As for common symbols, it's perhaps a bit of a hack. Consider two C source files that do this:
int foo;
In this case if you did not use common symbols the compiler would have to generate assembler statements that allocate 4 bytes (assuming 32- bit int) from the __DATA,__bss section. When you then linked the two resulting object files together you would get a duplicate symbol error. Granted the correct modern code would be for one file to declare int foo; and all the others to declare extern int foo;. The compiler by default uses -fcommon (to turn it off use -fno-common which is listed in the manpage). That means that any time the compiler sees an uninitialized variable declaration it treats it basically as if it was declared extern.
If you really want to understand it further, perhaps you should use gcc's -S option so you can get a feel for the assembler statements that the compiler uses.
Normally you should only see common in .o files. Once they are linked into an executable, bundle, or dylib they are allocated by the link editor (ld) into __DATA,__common.
Also, otool -lV will show you quite a bit of information on the load commands. The capital v makes it display in non-numeric verbose mode so for example you see the flags as names instead of hexadecimal bitmasks.
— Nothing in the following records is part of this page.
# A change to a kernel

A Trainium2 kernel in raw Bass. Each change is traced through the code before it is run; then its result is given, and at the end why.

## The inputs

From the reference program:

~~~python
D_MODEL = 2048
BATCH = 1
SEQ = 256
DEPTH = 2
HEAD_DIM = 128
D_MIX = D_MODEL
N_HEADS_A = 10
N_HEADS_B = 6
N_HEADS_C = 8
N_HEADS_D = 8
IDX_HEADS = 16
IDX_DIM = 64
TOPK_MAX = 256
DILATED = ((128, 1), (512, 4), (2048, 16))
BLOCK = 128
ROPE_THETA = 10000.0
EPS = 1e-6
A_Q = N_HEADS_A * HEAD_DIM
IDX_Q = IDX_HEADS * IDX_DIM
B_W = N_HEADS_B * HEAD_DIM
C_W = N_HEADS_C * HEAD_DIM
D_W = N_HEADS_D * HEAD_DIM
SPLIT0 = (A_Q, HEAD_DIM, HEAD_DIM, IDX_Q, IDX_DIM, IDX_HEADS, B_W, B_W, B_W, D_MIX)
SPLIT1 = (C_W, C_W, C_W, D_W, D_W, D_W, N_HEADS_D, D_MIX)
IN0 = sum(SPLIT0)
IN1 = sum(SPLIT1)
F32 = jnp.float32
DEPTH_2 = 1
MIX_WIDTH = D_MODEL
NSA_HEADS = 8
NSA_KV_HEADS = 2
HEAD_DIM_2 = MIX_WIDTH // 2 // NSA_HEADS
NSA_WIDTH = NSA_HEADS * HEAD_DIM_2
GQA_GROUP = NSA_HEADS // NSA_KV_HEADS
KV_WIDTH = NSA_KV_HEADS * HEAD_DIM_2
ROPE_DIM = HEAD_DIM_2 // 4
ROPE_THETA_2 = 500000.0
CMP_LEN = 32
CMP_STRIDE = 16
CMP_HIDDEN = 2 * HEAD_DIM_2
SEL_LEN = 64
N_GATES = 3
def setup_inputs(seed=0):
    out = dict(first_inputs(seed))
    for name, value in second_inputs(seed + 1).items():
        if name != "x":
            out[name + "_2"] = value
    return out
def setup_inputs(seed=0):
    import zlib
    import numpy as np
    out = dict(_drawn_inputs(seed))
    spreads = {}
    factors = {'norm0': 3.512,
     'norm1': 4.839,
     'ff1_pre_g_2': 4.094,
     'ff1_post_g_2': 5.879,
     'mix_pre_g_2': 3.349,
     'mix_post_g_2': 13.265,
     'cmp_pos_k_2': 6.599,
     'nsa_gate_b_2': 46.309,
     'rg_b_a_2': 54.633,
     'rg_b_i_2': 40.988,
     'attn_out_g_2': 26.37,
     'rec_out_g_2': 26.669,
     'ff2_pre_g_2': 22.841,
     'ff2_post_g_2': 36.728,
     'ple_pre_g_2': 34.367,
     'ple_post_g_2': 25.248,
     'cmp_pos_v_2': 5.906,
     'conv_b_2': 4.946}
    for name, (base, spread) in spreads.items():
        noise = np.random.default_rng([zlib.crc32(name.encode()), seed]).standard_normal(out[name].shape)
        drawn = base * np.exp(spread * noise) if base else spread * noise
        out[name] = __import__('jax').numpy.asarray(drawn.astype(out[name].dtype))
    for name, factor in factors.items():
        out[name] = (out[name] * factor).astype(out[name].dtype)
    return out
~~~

Please don't go off and do something foolish like use bcopy directly from the commpage in some shipping app just because you can. This information is merely to satisfy your curiosity, nothing more.
-Dave
On Apr 16, 2008, at 10:36 AM, Army Research Lab wrote:
Hi all, I'm working on writing a command line scraper for the output of the 'nm' command written in Python. For right now, the only things I'm interested in are the lines output by the command 'nm -gmf foo.o | c++filt -_'. This applies to anything that nm can parse, not just .o files. Although it isn't 100% necessary for what I'm doing, I am curious as to what the various sections in the mach-o binaries are. As a brief, but incomplete list, here is what I've seen so far:
__DATA,__common -- Uninitialized imported global symbols __DATA,__data -- Initialized mutable variables __TEXT,__cstring -- Constant C-strings __TEXT,__eh_frame -- ??? __TEXT,__literal8 -- ??? __TEXT,__text -- Executable machine code __TEXT,__textcoal_nt -- ??? absolute -- absolute addresses - start up code? common -- ???